If Ann thinks Bob is wrong, then Bob’s assumption (whatever it is) must be false. But if Bob’s assumption is that Ann thinks he is wrong, and Ann does think he is wrong, then Bob is actually right. So if Ann thinks Bob is wrong, Bob is right. But if a very smart Ann realizes this, she will see that thinking Bob is wrong leads to a contradiction. So she must think Bob is right. But if she thinks Bob is right, then Bob’s assumption is true. But wait, we just assumed Ann thought Bob was wrong at the start!
This logical loop proves something profound: You cannot build a perfect map of everyone’s beliefs that includes all possibilities. There will always be a statement—like Ann’s belief about Bob’s assumption—that breaks the system. Just like looking into two mirrors facing each other, the image eventually dissolves into blurry chaos. Our reasoning has fundamental limits.
Why We Still Play
Sometimes this all seems like an abstract puzzle about coins and chessboards. But these rules actually run the modern world. When computer scientists build an AI to play poker—where bluffing and mind-reading are everything—they use epistemic logic. The AI doesn’t just calculate odds; it builds a model of what you think it is holding, and what you think it thinks you are holding.

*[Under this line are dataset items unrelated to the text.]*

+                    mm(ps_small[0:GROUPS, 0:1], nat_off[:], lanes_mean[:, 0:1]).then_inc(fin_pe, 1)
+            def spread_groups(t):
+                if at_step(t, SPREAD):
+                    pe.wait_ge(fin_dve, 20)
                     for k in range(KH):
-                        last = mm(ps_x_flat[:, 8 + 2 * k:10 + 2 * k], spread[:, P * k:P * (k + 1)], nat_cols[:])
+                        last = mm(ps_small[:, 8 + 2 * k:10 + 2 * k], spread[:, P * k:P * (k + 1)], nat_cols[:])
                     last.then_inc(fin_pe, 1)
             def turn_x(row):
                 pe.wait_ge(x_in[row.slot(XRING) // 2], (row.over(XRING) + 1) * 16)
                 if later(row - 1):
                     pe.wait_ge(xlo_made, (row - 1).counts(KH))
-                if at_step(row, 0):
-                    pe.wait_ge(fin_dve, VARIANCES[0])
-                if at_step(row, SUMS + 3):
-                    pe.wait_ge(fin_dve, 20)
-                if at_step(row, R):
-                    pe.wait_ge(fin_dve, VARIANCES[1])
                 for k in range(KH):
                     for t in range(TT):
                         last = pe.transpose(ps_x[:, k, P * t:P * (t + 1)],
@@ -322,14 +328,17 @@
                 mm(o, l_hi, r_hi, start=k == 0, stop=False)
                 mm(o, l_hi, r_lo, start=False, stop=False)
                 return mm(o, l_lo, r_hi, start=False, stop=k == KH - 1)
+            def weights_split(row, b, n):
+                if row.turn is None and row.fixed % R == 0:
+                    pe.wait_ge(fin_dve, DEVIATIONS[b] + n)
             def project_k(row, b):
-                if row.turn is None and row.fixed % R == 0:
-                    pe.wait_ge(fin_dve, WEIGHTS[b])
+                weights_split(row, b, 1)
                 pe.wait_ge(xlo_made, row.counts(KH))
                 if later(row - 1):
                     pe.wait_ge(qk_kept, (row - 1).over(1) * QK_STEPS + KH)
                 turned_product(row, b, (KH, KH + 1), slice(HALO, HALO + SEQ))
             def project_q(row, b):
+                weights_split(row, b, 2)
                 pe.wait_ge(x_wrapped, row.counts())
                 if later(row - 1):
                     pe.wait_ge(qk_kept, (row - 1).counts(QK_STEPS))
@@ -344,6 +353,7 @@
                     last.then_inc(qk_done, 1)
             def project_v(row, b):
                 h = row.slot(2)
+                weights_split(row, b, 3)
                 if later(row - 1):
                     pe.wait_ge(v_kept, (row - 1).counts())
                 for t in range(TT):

Economists use this to design auctions and trade deals. They have to figure out what buyers believe about sellers and what sellers believe about those beliefs. And in our daily life, we make choices based on our “theory of mind.” When you cross the street, you’re not just guessing if the driver sees you; you’re guessing whether the driver assumes you will stop, and whether the driver assumes you assume they will speed up.
The math of epistemic game theory shows us that pure logic sometimes demands we act randomly to survive, and that a perfectly clear view of another person’s thoughts is mathematically impossible. Understanding this doesn’t just make you better at games. It teaches us that our choices are always wrapped up in the mysterious, tangled, and infinite task of guessing what other people believe.
Think about it
- If a computer can always pick the strictly rational move, but a human sometimes picks a risky one because they have a “bad feeling,” who is playing the game better?
- You’re in a staring contest. You want to blink, but you don’t want them to know you want to blink. How does your strategy change if you know they are thinking the exact same thing?
- Can you ever prove that a choice you made was completely random, or does your brain always have a secret pattern that can be predicted?